Under the Hood: Technology Earnings Conclude

Investors digested results from six of the ‘Magnificent 7’ in the past two weeks. After A Magnificent Year, it is time for the companies to deliver the rise in earnings to support their lofty stock prices. Unfortunately, only one company, Meta Platforms, shows positive performance since reporting. This stock price performance for the group reflects that earnings results compared to estimates have largely come in-line, a marked slowdown from the typical earnings beats.

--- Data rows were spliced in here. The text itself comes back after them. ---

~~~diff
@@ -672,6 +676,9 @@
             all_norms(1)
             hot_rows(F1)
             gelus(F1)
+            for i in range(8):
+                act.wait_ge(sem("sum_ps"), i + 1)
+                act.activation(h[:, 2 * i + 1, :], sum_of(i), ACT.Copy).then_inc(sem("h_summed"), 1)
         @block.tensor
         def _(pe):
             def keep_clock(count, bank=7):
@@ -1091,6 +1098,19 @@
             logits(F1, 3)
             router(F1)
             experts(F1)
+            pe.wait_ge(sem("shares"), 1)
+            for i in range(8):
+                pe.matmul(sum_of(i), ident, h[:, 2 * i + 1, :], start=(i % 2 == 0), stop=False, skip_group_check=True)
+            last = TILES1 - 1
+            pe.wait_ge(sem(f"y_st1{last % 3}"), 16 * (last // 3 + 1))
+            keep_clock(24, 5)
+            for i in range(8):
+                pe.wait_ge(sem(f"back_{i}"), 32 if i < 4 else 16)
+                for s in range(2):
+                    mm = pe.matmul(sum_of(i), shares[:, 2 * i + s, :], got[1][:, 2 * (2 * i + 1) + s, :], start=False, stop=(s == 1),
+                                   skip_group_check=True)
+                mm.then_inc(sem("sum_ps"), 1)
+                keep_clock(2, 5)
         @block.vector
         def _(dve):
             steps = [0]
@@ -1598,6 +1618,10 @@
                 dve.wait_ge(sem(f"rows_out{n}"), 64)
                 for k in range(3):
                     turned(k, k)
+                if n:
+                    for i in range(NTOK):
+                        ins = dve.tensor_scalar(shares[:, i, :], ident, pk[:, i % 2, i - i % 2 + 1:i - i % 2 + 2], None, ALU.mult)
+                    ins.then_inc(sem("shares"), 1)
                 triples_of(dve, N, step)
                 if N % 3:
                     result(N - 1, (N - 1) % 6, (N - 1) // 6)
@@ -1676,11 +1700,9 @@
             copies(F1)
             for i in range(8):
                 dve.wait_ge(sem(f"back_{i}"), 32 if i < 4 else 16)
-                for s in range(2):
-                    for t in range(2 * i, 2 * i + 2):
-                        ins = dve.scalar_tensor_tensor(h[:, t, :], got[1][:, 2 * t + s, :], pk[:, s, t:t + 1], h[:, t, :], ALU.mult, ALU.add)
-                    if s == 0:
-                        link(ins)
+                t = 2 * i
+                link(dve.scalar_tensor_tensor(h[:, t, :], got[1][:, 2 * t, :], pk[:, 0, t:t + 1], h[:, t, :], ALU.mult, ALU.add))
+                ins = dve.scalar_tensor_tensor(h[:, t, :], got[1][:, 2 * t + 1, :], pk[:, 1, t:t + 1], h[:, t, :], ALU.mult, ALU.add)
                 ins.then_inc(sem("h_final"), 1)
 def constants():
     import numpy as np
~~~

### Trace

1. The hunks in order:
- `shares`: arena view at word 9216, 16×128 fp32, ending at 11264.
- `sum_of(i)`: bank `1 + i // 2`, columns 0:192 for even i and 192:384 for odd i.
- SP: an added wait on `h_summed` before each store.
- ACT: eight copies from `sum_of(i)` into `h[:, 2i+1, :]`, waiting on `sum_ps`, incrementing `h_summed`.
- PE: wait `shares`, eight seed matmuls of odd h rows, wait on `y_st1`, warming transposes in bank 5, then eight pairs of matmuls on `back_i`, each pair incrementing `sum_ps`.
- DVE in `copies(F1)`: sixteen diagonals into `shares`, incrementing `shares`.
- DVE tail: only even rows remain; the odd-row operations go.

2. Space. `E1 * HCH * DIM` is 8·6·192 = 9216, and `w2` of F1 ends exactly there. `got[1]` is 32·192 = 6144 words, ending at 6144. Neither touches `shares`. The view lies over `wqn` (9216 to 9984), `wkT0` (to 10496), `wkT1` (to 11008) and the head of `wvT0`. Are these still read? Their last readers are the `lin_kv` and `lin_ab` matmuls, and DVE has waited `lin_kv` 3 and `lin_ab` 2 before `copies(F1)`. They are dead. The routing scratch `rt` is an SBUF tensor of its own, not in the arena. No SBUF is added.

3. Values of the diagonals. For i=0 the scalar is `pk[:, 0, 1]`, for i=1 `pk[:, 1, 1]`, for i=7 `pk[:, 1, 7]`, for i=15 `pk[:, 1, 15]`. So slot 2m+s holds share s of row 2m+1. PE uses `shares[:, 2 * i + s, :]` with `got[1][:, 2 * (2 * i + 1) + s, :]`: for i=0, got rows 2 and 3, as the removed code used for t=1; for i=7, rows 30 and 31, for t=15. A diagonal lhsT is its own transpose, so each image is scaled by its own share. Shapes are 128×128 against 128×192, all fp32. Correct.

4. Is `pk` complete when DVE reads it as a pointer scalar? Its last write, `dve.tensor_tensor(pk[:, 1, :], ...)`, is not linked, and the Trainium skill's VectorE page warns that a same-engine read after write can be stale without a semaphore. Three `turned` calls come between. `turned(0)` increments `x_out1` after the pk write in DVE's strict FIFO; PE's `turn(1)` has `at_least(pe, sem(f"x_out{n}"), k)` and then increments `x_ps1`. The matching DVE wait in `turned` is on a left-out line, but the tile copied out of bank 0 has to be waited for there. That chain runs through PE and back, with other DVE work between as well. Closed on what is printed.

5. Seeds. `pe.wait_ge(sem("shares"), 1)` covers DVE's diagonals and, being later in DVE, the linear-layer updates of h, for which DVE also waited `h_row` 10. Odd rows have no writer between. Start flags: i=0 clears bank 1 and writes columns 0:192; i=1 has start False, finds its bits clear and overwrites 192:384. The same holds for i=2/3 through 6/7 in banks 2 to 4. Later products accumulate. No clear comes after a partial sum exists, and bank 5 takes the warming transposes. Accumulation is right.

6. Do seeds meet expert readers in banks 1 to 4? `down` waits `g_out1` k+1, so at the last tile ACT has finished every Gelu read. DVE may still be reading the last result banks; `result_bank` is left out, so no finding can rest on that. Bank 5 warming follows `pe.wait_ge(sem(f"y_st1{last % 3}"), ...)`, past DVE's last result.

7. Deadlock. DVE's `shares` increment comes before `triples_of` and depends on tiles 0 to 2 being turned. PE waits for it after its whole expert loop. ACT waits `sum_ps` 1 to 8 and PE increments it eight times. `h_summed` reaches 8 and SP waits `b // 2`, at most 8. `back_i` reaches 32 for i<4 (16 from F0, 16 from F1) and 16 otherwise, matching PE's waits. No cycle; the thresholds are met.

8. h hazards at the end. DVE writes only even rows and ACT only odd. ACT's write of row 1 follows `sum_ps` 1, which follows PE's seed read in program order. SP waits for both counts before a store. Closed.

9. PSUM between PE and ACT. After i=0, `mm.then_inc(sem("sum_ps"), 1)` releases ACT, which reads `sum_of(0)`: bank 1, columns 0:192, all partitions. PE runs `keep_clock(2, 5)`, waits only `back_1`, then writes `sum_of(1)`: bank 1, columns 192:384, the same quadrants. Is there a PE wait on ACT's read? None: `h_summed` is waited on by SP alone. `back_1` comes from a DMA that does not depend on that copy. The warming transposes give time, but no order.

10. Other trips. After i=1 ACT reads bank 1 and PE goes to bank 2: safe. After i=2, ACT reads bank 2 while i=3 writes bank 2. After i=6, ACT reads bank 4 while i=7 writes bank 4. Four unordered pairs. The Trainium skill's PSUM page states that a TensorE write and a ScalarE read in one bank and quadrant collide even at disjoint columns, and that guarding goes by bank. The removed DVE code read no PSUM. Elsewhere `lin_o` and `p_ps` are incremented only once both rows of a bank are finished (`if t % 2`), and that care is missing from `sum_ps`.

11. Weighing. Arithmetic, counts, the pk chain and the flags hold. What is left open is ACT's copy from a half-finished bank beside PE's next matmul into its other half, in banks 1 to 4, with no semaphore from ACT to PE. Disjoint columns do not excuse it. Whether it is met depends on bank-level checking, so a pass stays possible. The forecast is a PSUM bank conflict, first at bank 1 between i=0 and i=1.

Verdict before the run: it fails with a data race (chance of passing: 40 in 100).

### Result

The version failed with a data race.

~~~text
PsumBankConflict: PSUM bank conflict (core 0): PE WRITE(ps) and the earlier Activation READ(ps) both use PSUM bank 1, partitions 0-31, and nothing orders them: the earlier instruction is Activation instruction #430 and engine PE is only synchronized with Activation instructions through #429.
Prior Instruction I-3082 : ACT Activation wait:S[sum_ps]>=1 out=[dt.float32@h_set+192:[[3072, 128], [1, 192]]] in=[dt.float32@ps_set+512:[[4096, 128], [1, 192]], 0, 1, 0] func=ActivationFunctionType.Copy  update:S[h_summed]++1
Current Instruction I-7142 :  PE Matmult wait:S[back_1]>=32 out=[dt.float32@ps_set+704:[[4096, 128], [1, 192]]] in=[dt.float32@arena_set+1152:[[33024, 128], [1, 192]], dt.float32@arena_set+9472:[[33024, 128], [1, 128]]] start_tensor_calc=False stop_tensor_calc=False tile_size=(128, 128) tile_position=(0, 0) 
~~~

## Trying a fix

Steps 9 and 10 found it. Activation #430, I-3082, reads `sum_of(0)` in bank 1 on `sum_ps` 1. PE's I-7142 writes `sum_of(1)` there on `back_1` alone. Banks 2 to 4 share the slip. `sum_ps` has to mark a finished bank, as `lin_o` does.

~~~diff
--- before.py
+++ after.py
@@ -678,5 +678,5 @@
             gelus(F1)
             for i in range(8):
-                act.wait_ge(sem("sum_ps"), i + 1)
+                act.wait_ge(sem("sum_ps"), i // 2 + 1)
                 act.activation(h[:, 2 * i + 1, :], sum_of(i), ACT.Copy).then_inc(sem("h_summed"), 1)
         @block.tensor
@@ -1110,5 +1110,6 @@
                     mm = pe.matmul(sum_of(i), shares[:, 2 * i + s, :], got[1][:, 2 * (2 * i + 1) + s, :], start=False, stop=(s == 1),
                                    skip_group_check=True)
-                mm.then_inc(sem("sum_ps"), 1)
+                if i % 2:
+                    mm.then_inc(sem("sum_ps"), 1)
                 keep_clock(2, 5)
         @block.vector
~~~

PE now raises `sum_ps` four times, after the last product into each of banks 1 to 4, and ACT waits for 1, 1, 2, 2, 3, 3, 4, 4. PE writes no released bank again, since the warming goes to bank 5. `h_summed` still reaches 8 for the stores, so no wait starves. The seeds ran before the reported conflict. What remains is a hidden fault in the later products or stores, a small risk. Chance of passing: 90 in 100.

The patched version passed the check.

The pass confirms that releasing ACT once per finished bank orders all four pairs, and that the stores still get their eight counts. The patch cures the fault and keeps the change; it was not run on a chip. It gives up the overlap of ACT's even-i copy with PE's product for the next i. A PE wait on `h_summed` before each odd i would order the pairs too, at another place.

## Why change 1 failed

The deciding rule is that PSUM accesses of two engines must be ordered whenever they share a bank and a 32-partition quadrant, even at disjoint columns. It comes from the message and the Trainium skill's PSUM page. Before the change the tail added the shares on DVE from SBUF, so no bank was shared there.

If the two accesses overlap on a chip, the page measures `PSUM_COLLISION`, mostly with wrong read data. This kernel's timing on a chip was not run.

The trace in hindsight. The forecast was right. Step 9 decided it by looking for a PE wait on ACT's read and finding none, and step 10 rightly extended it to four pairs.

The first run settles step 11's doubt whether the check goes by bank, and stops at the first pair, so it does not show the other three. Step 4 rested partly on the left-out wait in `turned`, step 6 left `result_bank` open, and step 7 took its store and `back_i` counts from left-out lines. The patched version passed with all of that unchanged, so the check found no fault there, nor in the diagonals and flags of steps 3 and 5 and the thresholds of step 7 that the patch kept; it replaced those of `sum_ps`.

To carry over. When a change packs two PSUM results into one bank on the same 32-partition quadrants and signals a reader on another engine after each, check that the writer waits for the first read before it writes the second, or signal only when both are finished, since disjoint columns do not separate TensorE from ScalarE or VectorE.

Earnings estimates for the six of the Magnificent 7 only slightly increased after their report, according to FactSet. In fact, four of the six saw their earnings per share (“EPS”) estimates decline compared to the beginning of the year as shown in the table below. Amazon is the notable standout, with the company’s EPS estimates for 2025 increasing by 1.3%, while Tesla saw the largest decrease at 11.9%. Excluding Tesla’s large negative revision, the average estimate revision to the remaining five was only 0.1%.

This 0.1% increase in estimates is a sharp slowdown compared to the year ago period. During the last fourth quarter reporting period (in the first calendar quarter of 2024) EPS estimates for those same five companies were revised upward by 4.8%, as shown below. The fourth quarter reporting period (which just concluded) is one of the most important of the four reporting seasons all year, as many management teams issue preliminary full year-guidance for the first time to help analysts refine their models. This dynamic often results in large changes to full year earnings estimates because of the forward guidance provided. Having such a muted upward revision may portend that expectations are already too high for these companies.

The latest earnings season for the Magnificent 7 has largely delivered results that were in-line with expectations. Despite this, only one of the six has seen their stock price rise since reporting. Earnings forecasts for the group saw minimal upward revisions, with some even declining, highlighting a slowdown in growth momentum. The contrast is stark compared to last year’s fourth-quarter results, when estimates rose significantly. The muted earnings revisions and stock reactions may signal that current expectations have already been priced in. Though, of course, estimates can be catalyzed to move higher or lower. Investors should weigh whether the current valuations still justify the growth outlook ahead.